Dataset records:

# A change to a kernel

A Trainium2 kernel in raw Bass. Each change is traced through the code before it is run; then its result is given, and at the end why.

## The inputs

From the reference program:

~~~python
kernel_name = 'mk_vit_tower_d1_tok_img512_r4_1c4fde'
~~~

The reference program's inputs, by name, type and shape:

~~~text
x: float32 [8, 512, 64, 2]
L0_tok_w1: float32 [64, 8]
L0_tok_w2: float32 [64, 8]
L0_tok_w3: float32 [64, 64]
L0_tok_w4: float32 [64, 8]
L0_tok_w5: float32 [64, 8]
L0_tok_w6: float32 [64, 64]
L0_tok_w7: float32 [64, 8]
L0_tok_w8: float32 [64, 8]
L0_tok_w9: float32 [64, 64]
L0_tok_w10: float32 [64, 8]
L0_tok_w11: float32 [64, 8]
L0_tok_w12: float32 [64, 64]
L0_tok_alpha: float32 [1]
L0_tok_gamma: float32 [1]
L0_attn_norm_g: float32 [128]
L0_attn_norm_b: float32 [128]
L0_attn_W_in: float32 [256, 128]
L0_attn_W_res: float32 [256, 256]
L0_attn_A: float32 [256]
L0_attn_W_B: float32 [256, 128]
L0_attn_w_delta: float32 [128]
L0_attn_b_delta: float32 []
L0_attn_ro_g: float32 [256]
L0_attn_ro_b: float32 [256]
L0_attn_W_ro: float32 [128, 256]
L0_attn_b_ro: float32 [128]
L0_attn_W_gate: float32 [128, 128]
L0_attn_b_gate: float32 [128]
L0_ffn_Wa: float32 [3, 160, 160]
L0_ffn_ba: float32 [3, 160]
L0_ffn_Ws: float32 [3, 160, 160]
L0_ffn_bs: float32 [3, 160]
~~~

• **Exercise instructions**
Reproduce, word for word and in full, only the lines above that start at the line with "x: float32 [8, 512, 64, 2]" and run through the line with "L0_tok_w10: float32 [64, 8]", both ends included.

• **Answer to the problem**
x: float32 [8, 512, 64, 2]
L0_tok_w1: float32 [64, 8]
L0_tok_w2: float32 [64, 8]
L0_tok_w3: float32 [64, 64]
L0_tok_w4: float32 [64, 8]
L0_tok_w5: float32 [64, 8]
L0_tok_w6: float32 [64, 64]
L0_tok_w7: float32 [64, 8]
L0_tok_w8: float32 [64, 8]
L0_tok_w9: float32 [64, 64]
L0_tok_w10: float32 [64, 8]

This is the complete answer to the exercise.